It just took me a whole month to finish a book—Jonathan Franzen’s Great American Novel, Freedom—and man, what a great way to slide into fall.
That and tea: lots and lots of tea.
Fall is my favorite season of year, closely followed by Christmas (and yes, I count that as a season, not a holiday!). I have a side to me known as “The Elf,” and the Elf enjoys a spirit of generosity, cheer, and spontaneous good deeds. The Elf goes into high gear around October 1 through December 31. Many crafts are undertaken, many ambitious baked goods and complicated soups are crafted in my kitchen, and I start another scarf I won’t finish.
And of course, the fall and winter are perfect excuses to stay inside—all readers know this. I enjoyed how Freedom transported me from humid mid-September to the breezy, crisp mid-October, the chill of the AC morphed into the chilly air from my window. And so, I have been feeling a return to long novels. A few years ago, I read The Goldfinch, Outlander, and Flowers from the Storm all in a span of a few months. I was hooked on the bigger-is-better theory and read—or, let’s be honest, only acquired—many huge tomes, but the mad scramble to reach my Reading Challenge threw me off course.

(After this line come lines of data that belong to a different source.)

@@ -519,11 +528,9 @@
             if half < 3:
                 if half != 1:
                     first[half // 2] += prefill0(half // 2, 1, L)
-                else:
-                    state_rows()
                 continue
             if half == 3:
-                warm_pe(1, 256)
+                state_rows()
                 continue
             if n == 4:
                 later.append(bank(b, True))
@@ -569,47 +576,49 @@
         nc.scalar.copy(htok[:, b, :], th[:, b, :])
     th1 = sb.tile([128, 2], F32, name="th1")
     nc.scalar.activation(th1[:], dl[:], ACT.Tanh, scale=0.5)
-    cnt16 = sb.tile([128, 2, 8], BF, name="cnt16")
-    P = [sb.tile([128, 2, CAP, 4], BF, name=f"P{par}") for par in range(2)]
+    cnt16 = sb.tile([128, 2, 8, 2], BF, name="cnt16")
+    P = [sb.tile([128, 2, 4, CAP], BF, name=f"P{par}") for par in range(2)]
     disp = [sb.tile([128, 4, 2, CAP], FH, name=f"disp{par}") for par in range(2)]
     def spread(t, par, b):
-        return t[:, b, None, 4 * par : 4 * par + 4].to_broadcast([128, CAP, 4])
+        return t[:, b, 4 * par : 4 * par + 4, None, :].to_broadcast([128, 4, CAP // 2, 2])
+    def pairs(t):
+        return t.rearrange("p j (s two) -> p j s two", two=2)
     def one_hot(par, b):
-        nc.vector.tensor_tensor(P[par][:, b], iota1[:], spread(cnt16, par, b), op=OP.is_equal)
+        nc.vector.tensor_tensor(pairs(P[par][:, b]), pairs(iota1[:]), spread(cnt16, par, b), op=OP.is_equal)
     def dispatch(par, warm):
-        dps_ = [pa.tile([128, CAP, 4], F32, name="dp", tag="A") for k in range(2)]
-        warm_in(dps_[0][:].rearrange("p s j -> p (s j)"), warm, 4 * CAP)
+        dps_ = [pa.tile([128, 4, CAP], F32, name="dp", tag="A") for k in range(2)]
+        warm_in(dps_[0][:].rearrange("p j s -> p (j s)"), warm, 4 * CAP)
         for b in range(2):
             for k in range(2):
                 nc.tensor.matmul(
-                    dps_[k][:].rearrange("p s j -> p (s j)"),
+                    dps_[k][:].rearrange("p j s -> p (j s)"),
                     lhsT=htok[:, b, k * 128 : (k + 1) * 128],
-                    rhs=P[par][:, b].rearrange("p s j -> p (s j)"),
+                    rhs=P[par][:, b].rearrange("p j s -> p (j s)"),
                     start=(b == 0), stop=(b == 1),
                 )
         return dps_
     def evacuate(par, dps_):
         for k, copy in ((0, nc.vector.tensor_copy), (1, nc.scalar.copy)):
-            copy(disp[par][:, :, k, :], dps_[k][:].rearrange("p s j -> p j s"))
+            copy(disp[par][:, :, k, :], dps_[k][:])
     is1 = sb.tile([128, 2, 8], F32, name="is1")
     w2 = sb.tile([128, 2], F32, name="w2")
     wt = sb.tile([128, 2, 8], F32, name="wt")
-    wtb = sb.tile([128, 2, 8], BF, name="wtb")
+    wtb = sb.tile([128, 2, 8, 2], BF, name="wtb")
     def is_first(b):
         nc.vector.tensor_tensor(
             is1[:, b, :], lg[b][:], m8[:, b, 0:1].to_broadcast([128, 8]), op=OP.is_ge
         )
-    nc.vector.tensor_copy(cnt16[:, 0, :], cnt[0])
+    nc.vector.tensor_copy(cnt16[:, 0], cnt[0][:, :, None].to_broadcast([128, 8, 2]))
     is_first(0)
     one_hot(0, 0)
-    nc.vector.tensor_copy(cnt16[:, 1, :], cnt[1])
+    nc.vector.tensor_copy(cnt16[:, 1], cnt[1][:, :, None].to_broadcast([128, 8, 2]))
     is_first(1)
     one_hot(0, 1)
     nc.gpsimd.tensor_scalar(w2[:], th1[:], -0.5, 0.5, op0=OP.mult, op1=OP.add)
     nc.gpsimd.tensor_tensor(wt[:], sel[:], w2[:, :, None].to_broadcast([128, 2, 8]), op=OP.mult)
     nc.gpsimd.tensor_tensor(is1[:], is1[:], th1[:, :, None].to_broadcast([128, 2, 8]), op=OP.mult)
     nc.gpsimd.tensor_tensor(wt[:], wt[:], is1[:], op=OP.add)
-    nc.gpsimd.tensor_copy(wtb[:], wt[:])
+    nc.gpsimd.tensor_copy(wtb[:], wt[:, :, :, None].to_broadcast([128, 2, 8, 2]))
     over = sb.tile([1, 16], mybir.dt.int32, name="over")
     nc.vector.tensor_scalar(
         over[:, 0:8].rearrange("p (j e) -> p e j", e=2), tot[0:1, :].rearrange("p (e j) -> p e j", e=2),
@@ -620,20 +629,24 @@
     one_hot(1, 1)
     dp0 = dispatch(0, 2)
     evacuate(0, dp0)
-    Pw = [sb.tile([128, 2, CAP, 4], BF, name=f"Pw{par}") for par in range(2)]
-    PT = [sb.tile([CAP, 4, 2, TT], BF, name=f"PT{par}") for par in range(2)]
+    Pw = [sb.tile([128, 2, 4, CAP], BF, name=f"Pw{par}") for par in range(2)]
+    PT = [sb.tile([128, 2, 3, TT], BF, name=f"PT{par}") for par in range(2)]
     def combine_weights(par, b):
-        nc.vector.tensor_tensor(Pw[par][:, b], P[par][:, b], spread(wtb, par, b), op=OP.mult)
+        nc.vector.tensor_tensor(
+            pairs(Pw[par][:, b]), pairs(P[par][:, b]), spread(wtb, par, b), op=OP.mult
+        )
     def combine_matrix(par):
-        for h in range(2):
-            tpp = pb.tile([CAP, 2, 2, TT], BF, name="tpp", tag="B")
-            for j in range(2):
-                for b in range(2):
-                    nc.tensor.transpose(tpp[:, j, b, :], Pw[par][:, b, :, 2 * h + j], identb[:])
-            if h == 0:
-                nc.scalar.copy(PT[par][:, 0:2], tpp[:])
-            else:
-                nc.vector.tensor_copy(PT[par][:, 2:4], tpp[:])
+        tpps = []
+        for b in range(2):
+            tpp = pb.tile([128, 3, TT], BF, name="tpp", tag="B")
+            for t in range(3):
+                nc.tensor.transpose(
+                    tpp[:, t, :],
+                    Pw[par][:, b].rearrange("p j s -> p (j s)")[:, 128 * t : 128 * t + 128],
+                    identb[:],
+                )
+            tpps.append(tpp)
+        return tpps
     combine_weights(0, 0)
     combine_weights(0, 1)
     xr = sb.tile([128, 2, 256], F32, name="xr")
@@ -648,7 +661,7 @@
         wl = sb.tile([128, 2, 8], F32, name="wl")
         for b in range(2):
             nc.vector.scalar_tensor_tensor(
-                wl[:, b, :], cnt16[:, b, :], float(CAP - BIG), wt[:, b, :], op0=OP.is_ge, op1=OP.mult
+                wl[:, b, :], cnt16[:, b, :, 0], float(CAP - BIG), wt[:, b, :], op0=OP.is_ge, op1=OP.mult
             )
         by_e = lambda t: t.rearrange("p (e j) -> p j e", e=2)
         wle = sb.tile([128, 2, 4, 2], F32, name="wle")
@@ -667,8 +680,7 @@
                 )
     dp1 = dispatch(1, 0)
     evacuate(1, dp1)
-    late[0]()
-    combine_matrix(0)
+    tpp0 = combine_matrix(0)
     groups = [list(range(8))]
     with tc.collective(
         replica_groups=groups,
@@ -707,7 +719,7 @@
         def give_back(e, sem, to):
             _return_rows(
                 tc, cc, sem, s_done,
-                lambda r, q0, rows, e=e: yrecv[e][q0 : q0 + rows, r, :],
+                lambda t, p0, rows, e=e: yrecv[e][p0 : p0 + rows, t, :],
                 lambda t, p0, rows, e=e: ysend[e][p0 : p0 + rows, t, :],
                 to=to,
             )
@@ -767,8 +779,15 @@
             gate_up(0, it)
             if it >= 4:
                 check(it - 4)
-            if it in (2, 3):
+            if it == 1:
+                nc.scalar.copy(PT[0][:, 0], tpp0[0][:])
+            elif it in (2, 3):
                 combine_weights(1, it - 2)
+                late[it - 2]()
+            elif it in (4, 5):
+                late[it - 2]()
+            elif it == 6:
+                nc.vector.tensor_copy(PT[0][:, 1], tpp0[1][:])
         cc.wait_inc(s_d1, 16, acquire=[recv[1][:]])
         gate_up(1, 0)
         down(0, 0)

Well, thanks, Jonathan Franzen, because I think I’m back in the big book groove! Recommended for savoring over a few weeks or months, huge novels (I’m thinking over 400 pages) are the equivalent of knitting a scarf over a few months (only, in my case, actually finishing them!). Let’s face it, for those of us who live in colder climates, some big outdoors project is likely not going to happen. So, in their place, I recommend Big Books.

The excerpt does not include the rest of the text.